The winners received trophies provided by Boss Laser, cash awards and $500 tuition waivers from the University of Arkansas Hope-Texarkana.

"It's really honestly shocking. I wasn't really expecting it. It means a lot," said Stivers, who built a Razorback bench.

Abercrombie said her laser cutting was the fruit of sustained effort.

"I'm really excited and proud of myself, because it did take a long time," she said.

Lewis claimed People's Choice for a table she built.

"I'm really surprised and glad that I got it, because it took a long time to make. In total, with no stopping, it took 72 hours," Lewis said.

Ledwell's Community Outreach Director expressed how enthused she was to hold an event like this.

"It's huge, and it's a great opportunity for women to get out in the real world and to see they really can do a job in this industry. I think right now at Ledwell, we have five to 10 women in the shops, and so we definitely want more of that," Sarah Carpenter said.

The competition was open to any girl in grades 9 to 12 attending a public school within the trio of Arkansas Education Cooperatives invited to the contest. Participants could compete in CNC cutting and CNC lasering technology projects using advanced equipment in welding and power structural systems.

The competition was designed to focus on exploring and perfecting skills in high-need, high-wage, high-demand nontraditional occupations, as well as fostering innovation. It served as an extension of what the cooperatives are doing in the classroom.

"We had the opportunity to apply for grant funding through the (Arkansas Department of Education's) Division of Career and Technical Education in the way of innovation grant funding. We got together, submitted the application and were awarded $145,000, which we use to purchase equipment such as CNC plasma-cutting tables and CNC laser-cutting tables for districts in our cooperatives that did not have that equipment," said CTE Coordinator Stacey Southerland of the De Queen-Mena Educational Service Cooperative.

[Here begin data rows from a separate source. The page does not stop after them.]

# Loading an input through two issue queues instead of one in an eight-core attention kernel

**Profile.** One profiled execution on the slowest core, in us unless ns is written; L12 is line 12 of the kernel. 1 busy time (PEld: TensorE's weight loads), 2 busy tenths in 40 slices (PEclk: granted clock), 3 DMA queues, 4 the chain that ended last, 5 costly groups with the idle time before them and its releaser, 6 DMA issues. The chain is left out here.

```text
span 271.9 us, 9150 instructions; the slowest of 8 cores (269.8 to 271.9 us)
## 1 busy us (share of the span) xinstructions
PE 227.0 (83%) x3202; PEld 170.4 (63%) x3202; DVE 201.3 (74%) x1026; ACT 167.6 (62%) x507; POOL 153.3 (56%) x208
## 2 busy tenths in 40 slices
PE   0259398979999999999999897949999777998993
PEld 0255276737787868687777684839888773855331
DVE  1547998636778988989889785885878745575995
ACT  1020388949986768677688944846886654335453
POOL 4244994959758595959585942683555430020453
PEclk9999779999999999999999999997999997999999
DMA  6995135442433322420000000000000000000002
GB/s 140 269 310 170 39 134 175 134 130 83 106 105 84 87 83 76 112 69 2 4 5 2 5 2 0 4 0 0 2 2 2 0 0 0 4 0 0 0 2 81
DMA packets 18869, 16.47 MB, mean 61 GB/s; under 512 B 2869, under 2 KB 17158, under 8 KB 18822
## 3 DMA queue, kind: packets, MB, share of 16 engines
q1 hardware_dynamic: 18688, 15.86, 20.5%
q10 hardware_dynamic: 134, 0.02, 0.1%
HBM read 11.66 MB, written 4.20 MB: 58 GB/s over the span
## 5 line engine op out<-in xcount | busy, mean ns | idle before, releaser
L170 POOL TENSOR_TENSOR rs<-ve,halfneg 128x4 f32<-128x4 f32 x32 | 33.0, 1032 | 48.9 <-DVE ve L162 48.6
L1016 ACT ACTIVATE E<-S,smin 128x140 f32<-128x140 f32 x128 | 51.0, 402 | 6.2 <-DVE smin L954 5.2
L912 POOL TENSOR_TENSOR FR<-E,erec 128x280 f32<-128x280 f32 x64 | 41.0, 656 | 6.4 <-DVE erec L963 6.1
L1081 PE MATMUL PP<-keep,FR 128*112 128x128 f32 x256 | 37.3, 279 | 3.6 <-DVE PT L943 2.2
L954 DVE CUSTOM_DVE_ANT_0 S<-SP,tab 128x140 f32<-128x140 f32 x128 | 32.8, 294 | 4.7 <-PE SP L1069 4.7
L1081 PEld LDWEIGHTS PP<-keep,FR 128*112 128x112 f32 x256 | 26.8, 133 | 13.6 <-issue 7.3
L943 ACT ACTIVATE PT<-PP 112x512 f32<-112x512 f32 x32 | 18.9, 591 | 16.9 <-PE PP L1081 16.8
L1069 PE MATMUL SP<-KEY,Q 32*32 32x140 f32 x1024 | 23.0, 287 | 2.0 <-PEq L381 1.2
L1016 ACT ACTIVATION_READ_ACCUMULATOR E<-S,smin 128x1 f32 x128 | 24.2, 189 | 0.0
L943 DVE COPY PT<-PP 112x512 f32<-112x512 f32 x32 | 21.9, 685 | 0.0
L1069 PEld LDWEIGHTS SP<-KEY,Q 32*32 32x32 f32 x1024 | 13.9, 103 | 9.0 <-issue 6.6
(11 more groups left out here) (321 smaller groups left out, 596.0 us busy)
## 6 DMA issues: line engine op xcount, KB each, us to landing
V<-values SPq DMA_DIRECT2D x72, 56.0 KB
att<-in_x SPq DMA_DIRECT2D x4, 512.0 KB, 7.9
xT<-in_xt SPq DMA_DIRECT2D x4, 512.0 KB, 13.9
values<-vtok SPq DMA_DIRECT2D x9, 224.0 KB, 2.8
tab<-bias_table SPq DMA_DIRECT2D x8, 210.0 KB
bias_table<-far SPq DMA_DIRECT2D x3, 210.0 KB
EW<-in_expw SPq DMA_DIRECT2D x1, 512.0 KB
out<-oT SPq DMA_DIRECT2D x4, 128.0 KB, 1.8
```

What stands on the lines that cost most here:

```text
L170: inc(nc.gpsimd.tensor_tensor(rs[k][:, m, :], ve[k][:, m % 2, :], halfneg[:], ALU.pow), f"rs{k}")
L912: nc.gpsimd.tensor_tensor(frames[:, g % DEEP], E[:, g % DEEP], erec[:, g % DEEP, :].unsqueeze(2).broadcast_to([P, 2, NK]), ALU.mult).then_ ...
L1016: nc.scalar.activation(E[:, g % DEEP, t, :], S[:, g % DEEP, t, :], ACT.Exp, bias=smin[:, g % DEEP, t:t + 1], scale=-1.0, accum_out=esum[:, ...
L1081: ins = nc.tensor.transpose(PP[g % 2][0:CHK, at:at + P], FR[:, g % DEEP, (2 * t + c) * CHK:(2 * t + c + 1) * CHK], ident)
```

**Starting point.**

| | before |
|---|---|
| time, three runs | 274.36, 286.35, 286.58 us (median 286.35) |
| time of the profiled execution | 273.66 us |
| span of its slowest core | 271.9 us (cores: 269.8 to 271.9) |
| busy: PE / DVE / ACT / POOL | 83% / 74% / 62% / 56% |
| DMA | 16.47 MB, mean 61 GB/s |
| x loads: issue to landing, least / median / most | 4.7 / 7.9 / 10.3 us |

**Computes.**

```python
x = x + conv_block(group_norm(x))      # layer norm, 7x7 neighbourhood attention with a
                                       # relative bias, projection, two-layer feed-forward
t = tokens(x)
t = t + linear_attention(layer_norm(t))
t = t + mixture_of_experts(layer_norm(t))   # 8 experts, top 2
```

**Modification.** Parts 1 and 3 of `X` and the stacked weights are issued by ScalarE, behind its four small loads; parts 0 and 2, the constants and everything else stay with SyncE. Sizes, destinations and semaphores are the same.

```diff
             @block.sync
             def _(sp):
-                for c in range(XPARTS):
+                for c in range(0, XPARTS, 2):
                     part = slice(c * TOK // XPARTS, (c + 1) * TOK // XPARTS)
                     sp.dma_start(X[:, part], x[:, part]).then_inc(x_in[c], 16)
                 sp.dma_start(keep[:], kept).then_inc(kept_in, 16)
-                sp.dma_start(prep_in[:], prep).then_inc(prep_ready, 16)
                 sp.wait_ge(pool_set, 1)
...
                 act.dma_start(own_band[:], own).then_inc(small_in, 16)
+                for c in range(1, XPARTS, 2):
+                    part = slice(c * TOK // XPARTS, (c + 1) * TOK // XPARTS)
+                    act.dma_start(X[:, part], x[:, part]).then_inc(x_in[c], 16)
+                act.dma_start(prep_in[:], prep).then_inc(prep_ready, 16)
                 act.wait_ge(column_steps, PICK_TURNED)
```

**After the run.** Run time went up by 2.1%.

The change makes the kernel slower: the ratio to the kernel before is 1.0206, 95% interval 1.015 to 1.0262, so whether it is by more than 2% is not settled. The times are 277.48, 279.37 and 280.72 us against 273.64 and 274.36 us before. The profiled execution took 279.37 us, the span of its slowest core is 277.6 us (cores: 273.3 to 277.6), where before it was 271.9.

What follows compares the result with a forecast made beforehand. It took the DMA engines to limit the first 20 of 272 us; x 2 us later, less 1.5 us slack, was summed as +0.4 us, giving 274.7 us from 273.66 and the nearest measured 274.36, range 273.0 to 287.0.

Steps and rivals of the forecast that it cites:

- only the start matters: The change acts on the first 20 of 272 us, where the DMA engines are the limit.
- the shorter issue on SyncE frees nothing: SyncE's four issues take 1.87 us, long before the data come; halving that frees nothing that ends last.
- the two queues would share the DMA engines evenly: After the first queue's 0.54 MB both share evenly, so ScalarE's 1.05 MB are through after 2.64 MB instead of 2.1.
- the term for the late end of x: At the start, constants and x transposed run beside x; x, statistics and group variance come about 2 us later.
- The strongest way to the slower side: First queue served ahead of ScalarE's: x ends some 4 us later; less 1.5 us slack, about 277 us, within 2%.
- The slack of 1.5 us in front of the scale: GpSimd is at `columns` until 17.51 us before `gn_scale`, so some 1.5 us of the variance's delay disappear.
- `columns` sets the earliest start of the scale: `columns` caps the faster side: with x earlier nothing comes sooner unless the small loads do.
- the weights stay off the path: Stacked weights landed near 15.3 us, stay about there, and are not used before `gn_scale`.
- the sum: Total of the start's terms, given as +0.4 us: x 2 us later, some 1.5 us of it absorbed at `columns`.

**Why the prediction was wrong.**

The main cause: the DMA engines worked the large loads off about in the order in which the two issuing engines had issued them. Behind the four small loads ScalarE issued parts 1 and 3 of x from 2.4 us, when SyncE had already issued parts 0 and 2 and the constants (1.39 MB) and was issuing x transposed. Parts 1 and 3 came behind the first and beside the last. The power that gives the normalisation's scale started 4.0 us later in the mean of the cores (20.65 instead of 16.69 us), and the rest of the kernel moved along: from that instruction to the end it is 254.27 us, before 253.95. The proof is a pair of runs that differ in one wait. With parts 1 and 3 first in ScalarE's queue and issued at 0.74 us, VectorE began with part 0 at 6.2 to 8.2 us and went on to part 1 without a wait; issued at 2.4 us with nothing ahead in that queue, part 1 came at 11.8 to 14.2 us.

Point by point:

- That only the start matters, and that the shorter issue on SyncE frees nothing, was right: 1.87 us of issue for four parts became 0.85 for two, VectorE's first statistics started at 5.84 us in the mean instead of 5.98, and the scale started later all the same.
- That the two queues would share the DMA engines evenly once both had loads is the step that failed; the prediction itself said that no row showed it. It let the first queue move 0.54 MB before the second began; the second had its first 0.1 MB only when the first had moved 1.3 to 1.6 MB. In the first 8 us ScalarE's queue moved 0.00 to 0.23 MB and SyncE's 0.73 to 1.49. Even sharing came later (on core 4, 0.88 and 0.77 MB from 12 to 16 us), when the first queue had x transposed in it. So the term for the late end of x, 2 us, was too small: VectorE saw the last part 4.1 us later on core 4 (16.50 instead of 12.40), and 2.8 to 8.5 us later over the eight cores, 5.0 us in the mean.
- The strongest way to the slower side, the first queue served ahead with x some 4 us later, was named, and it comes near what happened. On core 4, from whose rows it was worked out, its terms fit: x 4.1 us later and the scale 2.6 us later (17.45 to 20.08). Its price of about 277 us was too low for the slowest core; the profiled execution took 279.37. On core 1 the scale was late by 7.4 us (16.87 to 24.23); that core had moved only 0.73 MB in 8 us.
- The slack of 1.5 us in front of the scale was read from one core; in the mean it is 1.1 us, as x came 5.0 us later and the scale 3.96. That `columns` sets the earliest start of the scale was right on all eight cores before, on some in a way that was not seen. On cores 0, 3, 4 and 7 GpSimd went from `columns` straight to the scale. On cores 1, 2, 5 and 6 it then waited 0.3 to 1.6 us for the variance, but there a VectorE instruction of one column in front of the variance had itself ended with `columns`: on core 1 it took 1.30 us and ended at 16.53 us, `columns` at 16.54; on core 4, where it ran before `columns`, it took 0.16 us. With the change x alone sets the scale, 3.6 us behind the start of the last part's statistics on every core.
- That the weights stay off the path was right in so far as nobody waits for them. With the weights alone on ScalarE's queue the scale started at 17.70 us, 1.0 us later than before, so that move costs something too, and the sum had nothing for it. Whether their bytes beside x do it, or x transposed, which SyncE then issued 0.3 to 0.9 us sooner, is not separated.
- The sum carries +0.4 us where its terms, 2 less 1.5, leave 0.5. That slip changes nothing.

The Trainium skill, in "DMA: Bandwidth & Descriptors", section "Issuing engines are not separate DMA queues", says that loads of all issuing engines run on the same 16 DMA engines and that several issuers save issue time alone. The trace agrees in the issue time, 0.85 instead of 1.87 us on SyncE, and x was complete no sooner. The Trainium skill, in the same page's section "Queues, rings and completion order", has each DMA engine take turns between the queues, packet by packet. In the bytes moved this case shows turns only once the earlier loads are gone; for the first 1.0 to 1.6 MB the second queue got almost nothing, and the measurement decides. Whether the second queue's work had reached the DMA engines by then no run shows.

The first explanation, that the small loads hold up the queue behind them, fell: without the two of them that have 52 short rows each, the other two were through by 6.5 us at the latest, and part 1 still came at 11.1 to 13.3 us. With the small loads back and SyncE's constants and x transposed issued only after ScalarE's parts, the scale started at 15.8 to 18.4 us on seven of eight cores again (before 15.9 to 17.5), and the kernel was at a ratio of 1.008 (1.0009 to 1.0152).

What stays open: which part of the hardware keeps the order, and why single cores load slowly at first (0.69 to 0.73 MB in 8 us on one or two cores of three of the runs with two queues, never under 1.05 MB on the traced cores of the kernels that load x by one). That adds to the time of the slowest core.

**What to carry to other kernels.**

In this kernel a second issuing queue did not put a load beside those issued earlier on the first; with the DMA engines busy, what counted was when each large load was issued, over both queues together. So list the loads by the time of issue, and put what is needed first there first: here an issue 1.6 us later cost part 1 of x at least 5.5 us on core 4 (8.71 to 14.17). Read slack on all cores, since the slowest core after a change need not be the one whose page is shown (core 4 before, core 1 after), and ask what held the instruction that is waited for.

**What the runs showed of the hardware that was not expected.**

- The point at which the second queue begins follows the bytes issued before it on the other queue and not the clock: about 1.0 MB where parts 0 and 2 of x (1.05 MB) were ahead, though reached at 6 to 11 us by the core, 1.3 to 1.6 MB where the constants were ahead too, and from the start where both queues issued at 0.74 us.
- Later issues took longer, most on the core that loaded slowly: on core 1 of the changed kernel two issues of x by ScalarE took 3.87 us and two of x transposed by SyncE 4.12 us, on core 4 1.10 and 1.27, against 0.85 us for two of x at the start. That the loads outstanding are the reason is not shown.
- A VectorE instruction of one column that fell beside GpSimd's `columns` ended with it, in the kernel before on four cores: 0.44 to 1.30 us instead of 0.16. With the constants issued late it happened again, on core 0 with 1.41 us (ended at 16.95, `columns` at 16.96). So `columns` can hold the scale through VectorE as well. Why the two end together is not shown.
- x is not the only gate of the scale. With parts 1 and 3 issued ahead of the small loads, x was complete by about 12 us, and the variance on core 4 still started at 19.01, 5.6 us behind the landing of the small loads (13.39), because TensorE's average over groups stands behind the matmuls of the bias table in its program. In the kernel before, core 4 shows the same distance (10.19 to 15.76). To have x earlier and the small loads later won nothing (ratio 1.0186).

The event started at De Queen-Mena with 10 girls participating.

According to a survey by Southwest Arkansas Education Cooperative, this year's event reached over 125 girls in Southwest Arkansas. Before participating in the event, girls were surveyed and results showed 63% were not interested in pursuing manufacturing careers.

After the competition at Ledwell, 74% said they would like to work in STEM or manufacturing-related careers.